Tapi anehnya, untuk pertama kalinya setelah semua ini, bibirnya justru membentuk senyuman kecil. Bukan karena semua baik-baik saja. Tapi, karena ia tahu, hari ini ia akhirnya benar-benar melepaskan.

Dan mungkin di balik semua kekacauan, ada satu hal kecil yang ia genggam erat — seseorang yang membuatnya merasa didengar, dijaga, meski tanpa diminta.

Hari ini berat. Tapi, entah kenapa untuk pertama kalinya hatinya terasa sedikit lebih ringan. Hatinya masih terasa penuh, tapi tidak lagi sesak.

Senyum Abel masih menggantung saat memandang ke luar jendela. Langit malam tampak suram. Awan menggantung berat, seolah ikut menahan sesuatu.

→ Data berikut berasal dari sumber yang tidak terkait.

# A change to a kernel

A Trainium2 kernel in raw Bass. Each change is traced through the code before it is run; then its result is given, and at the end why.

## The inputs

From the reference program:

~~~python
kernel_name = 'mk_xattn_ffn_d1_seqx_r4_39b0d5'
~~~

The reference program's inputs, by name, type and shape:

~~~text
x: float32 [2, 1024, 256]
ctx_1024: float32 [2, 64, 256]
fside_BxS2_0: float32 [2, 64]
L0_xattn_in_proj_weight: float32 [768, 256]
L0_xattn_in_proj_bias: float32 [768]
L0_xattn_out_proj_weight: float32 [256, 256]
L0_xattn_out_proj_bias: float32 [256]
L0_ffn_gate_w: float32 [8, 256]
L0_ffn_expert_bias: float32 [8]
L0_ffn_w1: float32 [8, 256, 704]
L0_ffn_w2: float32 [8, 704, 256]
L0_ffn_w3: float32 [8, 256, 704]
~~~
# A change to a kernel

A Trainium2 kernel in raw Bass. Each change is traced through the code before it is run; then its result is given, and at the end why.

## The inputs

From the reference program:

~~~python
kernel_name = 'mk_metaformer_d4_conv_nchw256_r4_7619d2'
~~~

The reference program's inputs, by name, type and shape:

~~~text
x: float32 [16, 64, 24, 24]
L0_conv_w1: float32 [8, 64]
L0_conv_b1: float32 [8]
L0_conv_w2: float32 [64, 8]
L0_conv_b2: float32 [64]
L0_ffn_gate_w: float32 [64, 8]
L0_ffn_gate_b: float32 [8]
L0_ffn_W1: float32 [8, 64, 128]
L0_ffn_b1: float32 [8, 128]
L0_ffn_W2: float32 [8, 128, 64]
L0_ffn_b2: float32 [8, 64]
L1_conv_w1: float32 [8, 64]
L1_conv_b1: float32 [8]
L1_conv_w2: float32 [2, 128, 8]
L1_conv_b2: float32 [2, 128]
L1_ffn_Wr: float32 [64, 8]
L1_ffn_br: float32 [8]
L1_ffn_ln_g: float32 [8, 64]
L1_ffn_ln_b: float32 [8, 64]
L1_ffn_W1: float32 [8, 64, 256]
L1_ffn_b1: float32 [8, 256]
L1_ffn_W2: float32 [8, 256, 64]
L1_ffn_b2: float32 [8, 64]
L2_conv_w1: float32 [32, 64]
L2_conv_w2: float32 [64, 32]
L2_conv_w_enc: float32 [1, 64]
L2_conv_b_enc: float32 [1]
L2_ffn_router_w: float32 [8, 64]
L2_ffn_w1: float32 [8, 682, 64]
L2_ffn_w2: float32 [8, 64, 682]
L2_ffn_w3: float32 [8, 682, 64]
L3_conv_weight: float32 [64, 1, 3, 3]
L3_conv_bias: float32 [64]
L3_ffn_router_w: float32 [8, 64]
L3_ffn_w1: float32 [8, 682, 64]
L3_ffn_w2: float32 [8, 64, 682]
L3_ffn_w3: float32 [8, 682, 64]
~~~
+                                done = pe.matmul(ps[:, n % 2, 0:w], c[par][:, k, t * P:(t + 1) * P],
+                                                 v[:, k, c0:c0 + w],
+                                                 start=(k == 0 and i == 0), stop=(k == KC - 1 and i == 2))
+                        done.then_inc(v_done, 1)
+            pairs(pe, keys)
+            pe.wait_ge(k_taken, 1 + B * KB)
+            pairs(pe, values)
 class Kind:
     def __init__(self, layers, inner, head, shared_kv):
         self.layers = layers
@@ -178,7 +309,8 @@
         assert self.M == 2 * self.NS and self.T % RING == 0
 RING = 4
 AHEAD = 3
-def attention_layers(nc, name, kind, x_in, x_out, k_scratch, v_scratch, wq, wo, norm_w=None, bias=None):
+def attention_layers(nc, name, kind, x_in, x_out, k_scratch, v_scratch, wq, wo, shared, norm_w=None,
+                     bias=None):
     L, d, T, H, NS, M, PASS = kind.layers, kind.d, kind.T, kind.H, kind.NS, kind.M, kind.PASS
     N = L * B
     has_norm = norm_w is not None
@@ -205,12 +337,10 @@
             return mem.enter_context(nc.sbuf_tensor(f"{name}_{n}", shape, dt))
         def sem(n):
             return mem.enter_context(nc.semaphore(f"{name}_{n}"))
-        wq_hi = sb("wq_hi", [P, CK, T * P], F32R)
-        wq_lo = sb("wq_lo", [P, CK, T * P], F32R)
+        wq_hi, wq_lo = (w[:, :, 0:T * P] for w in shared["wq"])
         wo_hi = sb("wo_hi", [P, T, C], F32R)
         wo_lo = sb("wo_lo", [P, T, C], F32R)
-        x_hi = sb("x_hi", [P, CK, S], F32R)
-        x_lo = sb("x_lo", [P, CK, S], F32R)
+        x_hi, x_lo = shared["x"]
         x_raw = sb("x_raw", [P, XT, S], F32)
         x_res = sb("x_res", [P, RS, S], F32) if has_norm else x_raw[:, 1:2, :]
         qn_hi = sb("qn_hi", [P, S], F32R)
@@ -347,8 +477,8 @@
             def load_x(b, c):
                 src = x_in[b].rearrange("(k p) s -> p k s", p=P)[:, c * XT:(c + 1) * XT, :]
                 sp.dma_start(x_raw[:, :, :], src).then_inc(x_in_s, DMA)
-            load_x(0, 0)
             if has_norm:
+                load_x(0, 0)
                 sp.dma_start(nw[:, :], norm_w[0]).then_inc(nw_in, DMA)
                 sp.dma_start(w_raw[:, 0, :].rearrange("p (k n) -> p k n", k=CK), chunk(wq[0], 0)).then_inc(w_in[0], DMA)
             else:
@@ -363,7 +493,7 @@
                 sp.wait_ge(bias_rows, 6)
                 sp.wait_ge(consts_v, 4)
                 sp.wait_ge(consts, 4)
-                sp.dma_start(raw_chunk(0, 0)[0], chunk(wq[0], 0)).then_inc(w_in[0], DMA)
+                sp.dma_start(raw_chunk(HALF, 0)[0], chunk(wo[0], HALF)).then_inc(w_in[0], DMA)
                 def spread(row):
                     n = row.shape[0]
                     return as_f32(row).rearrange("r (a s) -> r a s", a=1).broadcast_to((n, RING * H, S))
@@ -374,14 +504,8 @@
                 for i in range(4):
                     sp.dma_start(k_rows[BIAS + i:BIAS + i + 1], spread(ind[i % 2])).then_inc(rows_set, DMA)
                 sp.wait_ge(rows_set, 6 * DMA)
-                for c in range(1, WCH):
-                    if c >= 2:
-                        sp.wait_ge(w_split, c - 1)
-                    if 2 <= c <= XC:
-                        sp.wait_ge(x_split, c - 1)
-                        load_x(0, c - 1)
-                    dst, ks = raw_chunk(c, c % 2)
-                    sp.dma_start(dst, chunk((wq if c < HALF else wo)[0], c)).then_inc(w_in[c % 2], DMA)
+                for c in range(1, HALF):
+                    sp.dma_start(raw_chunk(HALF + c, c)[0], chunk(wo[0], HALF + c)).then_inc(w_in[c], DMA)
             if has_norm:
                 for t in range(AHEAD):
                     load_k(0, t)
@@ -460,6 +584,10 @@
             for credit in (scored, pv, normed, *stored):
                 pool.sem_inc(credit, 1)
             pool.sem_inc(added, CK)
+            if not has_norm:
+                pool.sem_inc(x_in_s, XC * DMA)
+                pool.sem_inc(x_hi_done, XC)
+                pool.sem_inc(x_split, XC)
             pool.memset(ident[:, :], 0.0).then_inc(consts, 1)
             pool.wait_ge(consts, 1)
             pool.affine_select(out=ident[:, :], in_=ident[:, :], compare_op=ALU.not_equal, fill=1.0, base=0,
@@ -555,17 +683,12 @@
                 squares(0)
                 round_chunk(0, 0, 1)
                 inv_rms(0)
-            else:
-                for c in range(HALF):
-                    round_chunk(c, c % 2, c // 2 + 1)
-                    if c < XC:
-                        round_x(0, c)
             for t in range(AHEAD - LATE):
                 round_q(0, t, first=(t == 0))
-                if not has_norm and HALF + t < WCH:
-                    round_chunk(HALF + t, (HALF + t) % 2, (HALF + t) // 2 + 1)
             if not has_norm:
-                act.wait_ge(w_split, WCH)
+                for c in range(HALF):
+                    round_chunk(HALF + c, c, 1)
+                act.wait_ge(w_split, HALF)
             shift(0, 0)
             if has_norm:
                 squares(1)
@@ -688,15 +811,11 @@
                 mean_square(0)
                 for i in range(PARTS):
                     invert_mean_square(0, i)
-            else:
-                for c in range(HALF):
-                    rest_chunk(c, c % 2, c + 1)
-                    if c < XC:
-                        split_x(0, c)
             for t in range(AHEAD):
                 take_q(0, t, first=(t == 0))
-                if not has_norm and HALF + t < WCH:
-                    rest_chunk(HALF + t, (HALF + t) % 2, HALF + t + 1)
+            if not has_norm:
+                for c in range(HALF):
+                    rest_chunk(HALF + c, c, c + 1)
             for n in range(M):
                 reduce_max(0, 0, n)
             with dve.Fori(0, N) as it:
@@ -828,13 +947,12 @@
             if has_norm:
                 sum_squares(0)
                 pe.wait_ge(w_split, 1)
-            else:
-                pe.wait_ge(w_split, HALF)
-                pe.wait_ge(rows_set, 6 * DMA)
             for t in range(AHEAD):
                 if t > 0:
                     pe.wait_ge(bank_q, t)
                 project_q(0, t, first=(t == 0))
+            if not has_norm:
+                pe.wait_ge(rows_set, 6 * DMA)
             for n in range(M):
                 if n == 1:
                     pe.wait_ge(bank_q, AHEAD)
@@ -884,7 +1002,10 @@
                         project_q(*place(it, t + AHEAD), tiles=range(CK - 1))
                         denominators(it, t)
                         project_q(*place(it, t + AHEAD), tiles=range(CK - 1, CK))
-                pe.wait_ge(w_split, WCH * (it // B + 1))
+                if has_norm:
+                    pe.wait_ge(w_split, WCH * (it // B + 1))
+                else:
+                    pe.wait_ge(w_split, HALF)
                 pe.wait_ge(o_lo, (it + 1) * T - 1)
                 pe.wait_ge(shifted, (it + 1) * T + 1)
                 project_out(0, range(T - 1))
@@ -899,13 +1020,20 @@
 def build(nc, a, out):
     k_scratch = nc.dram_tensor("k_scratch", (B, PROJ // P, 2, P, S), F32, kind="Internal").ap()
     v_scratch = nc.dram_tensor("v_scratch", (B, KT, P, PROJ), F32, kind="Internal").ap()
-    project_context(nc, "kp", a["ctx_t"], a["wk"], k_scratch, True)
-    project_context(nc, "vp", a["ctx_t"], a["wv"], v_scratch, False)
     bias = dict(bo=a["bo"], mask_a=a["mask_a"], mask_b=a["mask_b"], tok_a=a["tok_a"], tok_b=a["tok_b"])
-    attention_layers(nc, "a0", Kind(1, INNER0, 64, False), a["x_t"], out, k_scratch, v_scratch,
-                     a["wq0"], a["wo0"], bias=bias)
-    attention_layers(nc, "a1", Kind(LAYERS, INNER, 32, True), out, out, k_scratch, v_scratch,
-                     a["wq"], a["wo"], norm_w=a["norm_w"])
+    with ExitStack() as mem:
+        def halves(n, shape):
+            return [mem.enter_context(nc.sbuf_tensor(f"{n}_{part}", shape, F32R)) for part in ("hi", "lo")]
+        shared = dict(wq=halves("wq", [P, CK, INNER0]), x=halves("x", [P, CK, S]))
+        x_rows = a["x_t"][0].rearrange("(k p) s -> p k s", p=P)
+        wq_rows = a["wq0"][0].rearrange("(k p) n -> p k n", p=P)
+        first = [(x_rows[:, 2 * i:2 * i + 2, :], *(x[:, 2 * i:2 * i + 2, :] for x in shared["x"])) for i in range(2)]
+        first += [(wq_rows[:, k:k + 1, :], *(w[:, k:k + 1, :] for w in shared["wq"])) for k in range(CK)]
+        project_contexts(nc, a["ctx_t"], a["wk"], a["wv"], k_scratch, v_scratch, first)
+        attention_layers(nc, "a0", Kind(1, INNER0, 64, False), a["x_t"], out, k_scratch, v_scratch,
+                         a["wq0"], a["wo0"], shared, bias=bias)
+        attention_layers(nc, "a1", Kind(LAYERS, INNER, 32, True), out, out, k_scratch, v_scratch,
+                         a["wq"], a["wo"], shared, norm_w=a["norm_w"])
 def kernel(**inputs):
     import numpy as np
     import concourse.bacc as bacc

Namun, senyum itu perlahan memudar saat tatapannya jatuh pada jendela yang terbuka lebar. Tirai tipis menari pelan ditiup angin, seolah sedang membisikkan sesuatu yang tak terdengar.

Abel mengerutkan kening. Ia menatap jendela itu lama.

Apa dia lupa menutup jendela ya saat pergi tadi?

Pagi tadi ia terburu-buru. Emosinya sudah kacau sejak bangun tidur, dan ia butuh pelepasan — menghirup udara luar dan curhat sama Kiku. Dan ia yakin — sangat yakin — tidak menyentuh jendela itu. Apalagi membuka lebar-lebar seperti sekarang.

Perlahan, tubuhnya menegang. Bukan karena angin dingin yang berembus, tapi karena rasa waspada yang mulai merayap dari ujung tengkuk.

Pelan-pelan, pandangannya mengitari ruangan. Tidak ada yang berantakan. Tidak ada tanda-tanda kekacauan. Tapi, justru itu yang membuatnya semakin tidak tenang.

“Apa gue lupa?”

Atau... ada yang masuk?

Detak jam dinding terdengar begitu nyaring kini. Abel memejamkan mata sejenak, mencoba menenangkan diri, “Tenang. Mungkin gue cuma lupa. Tempat ini aman, kok,” yakinnya pada diri sendiri.

Setelah menutup jendela, Abel akhirnya memutuskan masuk kamar. Meletakkan tasnya di atas meja rias, lalu menggantung kardigannya di belakang pintu.

Ia menunduk, ingin meraih ponselnya namun tanpa sengaja sikunya menyenggol tas yang ia letakkan tadi. Benda itu jatuh ke lantai dengan bunyi debam lembut.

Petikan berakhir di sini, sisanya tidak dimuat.